We live in a land where people are continuously researching and devising new ways to measure the effectiveness of whatever they are developing, doing, or selling. Performing a market analysis will help determine if there is a market for what you are considering doing. Decisions are made based on what people are buying or downloading according to their felt need. Why invest in what people aren’t shopping for? Wouldn’t that be a ridiculous investment of our time and our resources?
What about loneliness? If you consider all things people are drinking, ingesting, injecting, digesting, inhaling, playing, working at, watching, or laughing at in order to feel better…each one has turned into million and billion-dollar industries. But do we consider the outcomes of these measures? Do any of them cure loneliness? People are getting rich off people’s felt loneliness and our addictions are just multiplying.
Why buy what doesn’t satisfy? Why invest in what just leaves you feeling lonely or worse? When I’m feeling lonely, only one thing satisfies me and rids me of my loneliness. Relationships. Developing a connected relationship with God satisfies my deepest emotional and relational needs. Once I’ve been satisfied and filled with God’s love, I can’t contain it. The Spirit of God compels me to reach out in love to connect with the people around me who also need to feel known, valued, connected, and loved. God’s love cannot be contained. It’s a love that keeps on giving. It must relationally be lived out and shared from moment to moment.

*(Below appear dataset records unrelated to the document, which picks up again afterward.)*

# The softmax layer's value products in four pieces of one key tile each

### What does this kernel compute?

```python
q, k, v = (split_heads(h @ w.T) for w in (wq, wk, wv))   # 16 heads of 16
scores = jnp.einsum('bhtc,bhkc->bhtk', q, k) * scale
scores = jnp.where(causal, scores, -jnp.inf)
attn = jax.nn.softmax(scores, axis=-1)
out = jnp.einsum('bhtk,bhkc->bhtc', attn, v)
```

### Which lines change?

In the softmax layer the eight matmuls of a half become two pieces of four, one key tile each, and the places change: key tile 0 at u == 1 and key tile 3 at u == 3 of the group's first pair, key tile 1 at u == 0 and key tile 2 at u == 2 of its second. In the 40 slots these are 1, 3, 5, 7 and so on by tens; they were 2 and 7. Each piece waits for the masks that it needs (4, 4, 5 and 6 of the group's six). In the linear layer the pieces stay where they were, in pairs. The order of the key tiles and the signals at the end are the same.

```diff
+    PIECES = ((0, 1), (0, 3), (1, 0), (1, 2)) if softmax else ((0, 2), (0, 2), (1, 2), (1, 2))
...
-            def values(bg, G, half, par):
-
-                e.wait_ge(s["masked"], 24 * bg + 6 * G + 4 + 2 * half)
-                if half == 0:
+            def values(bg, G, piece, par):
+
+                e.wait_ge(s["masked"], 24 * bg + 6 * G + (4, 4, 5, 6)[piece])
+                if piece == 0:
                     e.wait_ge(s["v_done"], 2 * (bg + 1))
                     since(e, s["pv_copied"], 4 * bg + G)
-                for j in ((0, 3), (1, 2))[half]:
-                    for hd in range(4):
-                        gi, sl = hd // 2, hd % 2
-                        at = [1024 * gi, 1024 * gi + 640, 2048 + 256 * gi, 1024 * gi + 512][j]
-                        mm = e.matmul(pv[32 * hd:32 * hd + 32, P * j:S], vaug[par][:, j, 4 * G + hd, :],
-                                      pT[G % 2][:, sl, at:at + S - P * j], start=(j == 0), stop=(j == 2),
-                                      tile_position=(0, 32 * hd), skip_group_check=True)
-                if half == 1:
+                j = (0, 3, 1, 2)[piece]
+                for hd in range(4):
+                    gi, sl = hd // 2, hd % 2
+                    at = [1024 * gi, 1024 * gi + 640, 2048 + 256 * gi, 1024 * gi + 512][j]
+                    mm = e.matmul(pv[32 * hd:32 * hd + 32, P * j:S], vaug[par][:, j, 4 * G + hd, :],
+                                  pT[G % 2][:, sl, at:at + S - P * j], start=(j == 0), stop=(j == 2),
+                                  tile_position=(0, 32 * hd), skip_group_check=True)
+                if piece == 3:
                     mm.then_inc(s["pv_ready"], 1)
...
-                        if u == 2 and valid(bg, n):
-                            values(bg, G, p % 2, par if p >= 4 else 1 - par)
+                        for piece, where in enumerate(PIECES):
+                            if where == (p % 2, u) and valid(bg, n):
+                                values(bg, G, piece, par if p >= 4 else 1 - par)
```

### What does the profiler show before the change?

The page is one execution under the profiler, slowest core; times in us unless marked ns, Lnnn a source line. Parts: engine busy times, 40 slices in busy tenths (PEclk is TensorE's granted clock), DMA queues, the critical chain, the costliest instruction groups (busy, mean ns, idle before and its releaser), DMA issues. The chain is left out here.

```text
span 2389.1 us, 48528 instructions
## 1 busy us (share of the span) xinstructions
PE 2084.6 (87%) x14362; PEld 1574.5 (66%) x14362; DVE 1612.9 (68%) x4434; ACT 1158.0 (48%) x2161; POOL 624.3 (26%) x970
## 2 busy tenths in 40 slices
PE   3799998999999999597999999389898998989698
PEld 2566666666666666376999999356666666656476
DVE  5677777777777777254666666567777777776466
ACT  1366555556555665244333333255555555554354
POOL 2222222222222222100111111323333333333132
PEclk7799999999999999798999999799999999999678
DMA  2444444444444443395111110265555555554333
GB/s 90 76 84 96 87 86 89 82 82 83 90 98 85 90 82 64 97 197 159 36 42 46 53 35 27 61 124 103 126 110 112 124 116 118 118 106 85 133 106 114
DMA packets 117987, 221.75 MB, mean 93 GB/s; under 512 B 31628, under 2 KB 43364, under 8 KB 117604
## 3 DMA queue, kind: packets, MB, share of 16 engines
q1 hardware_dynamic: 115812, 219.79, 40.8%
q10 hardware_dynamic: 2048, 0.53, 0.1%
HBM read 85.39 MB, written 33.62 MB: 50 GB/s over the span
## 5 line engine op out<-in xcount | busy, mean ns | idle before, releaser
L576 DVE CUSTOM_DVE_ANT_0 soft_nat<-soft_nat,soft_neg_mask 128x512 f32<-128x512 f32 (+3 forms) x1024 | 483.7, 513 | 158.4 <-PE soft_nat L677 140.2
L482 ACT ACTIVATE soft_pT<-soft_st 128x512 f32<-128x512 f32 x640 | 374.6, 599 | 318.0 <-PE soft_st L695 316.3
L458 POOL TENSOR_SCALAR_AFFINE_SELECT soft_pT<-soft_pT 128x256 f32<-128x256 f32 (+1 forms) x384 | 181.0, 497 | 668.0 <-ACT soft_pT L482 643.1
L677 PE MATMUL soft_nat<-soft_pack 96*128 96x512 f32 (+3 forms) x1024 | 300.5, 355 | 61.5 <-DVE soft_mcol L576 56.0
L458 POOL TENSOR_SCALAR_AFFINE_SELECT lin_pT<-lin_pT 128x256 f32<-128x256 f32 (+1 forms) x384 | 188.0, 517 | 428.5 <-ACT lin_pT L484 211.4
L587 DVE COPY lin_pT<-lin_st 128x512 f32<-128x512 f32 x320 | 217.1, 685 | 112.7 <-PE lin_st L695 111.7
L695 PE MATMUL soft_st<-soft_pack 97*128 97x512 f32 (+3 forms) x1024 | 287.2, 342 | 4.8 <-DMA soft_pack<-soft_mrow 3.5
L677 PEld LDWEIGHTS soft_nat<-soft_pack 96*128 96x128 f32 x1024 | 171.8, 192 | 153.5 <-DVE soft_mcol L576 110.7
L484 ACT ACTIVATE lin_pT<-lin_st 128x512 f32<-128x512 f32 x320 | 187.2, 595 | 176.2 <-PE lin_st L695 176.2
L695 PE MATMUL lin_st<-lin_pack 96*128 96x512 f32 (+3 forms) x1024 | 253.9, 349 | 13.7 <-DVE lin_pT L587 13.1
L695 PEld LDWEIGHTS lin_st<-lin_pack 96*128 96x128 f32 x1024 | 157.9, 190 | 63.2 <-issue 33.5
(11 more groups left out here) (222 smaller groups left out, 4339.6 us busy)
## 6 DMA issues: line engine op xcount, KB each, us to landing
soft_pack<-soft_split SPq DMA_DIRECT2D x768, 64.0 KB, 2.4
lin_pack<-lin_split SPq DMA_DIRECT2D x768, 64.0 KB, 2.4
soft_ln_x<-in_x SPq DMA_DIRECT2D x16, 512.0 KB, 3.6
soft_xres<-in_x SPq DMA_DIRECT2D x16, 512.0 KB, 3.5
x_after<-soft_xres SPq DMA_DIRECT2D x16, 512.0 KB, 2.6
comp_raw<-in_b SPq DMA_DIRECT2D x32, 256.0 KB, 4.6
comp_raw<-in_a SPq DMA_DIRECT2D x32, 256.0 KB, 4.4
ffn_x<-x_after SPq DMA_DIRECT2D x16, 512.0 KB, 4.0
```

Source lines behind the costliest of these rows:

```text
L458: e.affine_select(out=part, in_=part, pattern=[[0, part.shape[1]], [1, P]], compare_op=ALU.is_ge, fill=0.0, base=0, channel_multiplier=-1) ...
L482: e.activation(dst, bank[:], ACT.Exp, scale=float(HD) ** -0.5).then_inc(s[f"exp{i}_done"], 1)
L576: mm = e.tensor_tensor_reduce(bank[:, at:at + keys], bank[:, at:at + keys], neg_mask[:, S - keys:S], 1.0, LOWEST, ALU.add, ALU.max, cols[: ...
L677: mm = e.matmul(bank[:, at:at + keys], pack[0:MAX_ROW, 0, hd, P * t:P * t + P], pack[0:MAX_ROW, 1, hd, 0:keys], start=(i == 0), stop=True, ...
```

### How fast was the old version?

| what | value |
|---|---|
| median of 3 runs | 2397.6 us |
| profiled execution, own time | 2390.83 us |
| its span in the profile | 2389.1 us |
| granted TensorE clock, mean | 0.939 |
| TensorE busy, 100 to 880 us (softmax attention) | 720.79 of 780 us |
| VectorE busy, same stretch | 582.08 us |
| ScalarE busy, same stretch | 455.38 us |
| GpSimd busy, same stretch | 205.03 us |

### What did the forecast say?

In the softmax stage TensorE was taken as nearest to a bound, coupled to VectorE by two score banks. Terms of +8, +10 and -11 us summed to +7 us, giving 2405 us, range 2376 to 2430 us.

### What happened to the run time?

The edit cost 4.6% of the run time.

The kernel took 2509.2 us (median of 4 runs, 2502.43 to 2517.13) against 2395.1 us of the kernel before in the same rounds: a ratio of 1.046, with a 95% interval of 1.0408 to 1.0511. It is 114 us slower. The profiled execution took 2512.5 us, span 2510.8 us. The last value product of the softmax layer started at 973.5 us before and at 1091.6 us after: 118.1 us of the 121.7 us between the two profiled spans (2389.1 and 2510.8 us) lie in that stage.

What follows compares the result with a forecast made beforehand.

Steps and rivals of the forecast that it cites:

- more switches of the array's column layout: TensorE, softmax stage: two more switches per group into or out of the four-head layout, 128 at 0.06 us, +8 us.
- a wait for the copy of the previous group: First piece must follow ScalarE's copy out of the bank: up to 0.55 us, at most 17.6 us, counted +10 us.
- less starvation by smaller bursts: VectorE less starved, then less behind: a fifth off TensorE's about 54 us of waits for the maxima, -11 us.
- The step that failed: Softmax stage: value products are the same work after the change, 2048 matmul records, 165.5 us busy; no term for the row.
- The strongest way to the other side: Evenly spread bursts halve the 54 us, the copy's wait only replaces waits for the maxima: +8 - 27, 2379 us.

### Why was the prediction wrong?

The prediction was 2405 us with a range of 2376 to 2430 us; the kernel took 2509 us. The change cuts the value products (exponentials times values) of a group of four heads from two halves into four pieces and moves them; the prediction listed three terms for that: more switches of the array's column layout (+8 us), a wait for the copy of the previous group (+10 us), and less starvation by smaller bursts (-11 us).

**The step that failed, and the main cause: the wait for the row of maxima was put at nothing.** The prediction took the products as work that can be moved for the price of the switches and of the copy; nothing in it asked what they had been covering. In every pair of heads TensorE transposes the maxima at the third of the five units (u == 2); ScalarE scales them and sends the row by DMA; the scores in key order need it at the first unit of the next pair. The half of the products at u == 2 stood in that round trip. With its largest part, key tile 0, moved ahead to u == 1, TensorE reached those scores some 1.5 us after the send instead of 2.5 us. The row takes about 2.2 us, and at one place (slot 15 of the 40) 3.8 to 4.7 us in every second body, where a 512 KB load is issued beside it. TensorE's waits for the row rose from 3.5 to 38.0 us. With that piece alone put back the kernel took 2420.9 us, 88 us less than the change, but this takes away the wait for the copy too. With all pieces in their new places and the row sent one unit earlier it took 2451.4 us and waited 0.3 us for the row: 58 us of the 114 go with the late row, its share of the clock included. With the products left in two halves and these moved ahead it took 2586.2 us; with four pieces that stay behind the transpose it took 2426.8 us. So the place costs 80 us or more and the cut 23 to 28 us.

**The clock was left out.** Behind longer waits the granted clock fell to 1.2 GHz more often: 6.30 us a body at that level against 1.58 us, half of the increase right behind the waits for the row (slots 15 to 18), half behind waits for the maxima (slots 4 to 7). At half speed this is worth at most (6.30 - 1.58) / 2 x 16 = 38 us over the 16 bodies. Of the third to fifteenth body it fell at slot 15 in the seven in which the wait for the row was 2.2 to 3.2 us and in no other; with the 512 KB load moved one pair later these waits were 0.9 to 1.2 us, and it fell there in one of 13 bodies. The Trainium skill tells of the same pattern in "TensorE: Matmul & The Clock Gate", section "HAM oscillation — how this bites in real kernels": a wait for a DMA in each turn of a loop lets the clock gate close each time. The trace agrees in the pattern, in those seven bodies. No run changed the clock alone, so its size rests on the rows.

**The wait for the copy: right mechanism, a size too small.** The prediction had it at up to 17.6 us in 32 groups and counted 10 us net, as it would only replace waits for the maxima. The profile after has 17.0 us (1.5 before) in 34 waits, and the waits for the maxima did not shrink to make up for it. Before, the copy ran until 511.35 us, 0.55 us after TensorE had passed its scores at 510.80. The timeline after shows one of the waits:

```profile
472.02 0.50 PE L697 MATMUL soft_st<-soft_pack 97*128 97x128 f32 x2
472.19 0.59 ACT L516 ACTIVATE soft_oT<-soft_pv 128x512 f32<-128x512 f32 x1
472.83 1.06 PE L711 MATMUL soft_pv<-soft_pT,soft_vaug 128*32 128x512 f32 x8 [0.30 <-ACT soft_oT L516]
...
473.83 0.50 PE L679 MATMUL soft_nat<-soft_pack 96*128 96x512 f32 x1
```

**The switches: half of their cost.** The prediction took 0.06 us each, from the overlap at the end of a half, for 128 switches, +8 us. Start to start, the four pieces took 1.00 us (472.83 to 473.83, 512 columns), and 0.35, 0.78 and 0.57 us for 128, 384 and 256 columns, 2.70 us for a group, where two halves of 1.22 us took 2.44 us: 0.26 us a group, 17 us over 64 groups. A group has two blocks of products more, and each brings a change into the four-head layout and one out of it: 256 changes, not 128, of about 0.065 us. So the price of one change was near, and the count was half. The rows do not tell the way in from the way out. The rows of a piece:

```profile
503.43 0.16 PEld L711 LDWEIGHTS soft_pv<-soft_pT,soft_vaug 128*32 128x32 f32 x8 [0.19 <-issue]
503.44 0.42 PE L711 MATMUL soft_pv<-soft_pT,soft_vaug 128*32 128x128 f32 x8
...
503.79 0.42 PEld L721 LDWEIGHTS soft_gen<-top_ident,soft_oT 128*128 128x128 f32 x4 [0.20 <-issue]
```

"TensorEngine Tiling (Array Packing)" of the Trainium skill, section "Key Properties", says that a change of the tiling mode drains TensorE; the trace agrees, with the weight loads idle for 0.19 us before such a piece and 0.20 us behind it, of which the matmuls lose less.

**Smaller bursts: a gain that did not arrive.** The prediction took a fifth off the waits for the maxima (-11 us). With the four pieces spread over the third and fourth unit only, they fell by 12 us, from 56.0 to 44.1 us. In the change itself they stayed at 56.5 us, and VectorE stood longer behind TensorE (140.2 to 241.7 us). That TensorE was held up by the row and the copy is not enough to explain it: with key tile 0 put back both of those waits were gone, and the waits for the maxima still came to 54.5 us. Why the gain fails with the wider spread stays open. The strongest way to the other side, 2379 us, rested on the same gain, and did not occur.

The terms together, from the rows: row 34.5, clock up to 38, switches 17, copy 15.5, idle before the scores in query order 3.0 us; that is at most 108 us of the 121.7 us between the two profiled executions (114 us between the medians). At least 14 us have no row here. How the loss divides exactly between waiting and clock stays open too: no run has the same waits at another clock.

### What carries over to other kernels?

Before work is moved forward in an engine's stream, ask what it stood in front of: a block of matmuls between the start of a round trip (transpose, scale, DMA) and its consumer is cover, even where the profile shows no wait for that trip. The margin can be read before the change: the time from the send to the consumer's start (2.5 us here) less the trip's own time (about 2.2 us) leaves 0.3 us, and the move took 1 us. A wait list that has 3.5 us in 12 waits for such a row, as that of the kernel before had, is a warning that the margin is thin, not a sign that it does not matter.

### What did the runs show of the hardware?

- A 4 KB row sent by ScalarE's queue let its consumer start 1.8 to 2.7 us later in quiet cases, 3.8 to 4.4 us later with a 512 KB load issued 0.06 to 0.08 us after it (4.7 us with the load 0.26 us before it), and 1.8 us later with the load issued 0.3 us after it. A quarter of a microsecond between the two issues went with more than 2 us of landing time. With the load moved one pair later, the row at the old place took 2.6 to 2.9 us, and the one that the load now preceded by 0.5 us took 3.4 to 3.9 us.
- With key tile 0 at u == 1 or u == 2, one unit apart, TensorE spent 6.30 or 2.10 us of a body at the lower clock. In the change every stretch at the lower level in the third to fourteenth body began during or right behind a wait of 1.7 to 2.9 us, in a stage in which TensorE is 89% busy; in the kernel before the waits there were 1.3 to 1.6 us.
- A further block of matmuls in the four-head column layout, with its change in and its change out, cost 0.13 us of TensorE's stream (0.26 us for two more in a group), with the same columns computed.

If you want to do some research, put on your noticer glasses. Look around to see how long it takes for you to find someone who looks lonely or disconnected. Or just spend a day looking around to see how many lonely and disconnected people you find. Don’t assume that people who are gainfully employed aren’t lonely. Don’t assume people who are married feel loved and connected. Don’t assume people who are wearing ear buds or are looking at their cell phones aren’t feeling lonely.
Then take the next step. Try to find a way to connect and find common ground with them. Share something you have with them, or ask them a question that makes them think, wonder, or share something from their life. Linger through quiet, awkward, or anxious feelings until you get some chances to build some connection bridges. Do some research exploring your shift from not noticing, ignoring people, and staying comfortable to taking action to connect with people who need to know someone cares and that God cares. Pay attention to the outcome and impact on you and on others.
But don’t do it because Glenn recommended it. Let your faith inspire you and compel you into the lives of hurting and lonely people Jesus died for. Ask the Holy Spirit to lead you to someone each day that needs to experience Jesus with skin on. Resist the urge to shrink back, just talk to people you already know, or reinforce your well-established defense mechanisms.
Sometimes I look for guaranteed success in order to take the plunge into the unknown with people. Then I don’t talk with them or do something new. But what if people are dying of loneliness while I’m coddling my comfort zone? What kind of faith is that? I guess if I need to have a favorable outcome in order to relationally invest in someone who appears to be lonely or disconnected, then I’m not really being Spirit-driven. I’m being outcome driven. If I think I need to feel good to do it, I’m in sad shape.
But as the Holy Spirit disrupts my comfort zone, I’m learning so much about God, people, and myself. Although it’s almost impossible to measure spiritual impact, I’m watching God and people grow me and change me one encounter at a time. The more time I invest in getting to know people, the less time I have to feel sorry for myself or to feel lonely. Here’s my invitation and challenge.
Come join me.
Let’s crush loneliness in our community.
Let go and watch what the Holy Spirit does as we reach out together in love.